もちろん、あとでちゃんと問題を読みましたが、少なくとも時間の節約になりました。これは奥義中の奥義ですが、こうした出題分析の延長線上で、私はいまも国試の出題予想をしているわけです。

“先生オタク”の研究の成果で、模擬試験の段階から自分の予想した問題が出題されることが多くなり、実際の国試でも予想通りの問題が数多く出題されました。模擬試験では全国で上位に入り、東京逓信病院で外科の研修を受けることになった時には、ある予備校から講師にならないかという勧誘もあったほどです。
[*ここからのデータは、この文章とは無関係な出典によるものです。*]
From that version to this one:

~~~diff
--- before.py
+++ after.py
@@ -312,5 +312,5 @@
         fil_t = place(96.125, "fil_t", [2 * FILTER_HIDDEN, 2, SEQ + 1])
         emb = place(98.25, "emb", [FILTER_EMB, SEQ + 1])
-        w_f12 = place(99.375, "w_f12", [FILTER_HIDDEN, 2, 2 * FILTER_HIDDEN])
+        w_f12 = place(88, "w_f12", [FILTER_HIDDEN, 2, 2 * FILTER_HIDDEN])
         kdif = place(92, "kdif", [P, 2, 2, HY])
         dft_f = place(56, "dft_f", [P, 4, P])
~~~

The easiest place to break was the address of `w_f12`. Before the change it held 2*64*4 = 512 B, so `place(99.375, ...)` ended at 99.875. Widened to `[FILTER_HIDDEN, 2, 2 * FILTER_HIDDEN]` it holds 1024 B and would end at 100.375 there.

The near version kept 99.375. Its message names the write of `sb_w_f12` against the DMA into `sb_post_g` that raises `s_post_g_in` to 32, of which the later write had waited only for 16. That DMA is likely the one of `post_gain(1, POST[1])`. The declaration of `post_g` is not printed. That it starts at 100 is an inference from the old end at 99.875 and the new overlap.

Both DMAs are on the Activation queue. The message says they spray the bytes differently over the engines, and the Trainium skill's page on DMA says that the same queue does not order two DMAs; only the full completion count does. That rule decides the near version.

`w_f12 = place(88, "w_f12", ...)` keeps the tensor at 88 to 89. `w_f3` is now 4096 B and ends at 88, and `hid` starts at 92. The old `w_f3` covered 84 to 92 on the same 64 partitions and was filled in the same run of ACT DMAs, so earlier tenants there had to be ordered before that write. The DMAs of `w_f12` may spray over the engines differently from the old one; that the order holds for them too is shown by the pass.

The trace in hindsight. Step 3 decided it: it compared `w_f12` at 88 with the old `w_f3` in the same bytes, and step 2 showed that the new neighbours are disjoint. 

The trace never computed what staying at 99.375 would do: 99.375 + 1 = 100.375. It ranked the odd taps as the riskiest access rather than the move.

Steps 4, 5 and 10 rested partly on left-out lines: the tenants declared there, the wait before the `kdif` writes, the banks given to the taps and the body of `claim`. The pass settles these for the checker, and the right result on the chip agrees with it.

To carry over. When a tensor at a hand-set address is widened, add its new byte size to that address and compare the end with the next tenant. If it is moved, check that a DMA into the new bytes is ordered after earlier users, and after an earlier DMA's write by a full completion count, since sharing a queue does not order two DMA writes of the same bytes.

悩みましたが、研修と講師を同時にやるのはやはり無理だとわかり、その時は断りました。

最近の国試は、以前とは出題傾向が大きく変わってきています。医療事故がたびたび報道されるようになって国の方針ががらりと変わり、かつてよりも臨床の問題が数多く出題されるようになってきました。しかし、問題を作成する先生方の専門を調べる出題分析と対策は、現在の国試でも十分に有効なはずです。

こうした勉強は、かつての私がやったようにみなさんが自主的に実行することもできます。インターネットが普及して、出題委員の先生の専門を詳しく調べたり、学会の動向を調べたりするのもずいぶん楽になりました。

前回(2008年度)の国試の傾向


今年春に実施された「第103回医師国家試験」の特徴は、臨床の基礎の基礎と言っていい問題が数多く出題されたことです。例えば「採血に使用する器具はどれか選べ」という問題で、器具の写真の中から正しいものを選んだりする。あるいはショック症状になった患者に、真っ先に何をするか? 当然、点滴です。そういう当たり前の問題がパンと出てくる。単に知っていれば解ける問題です。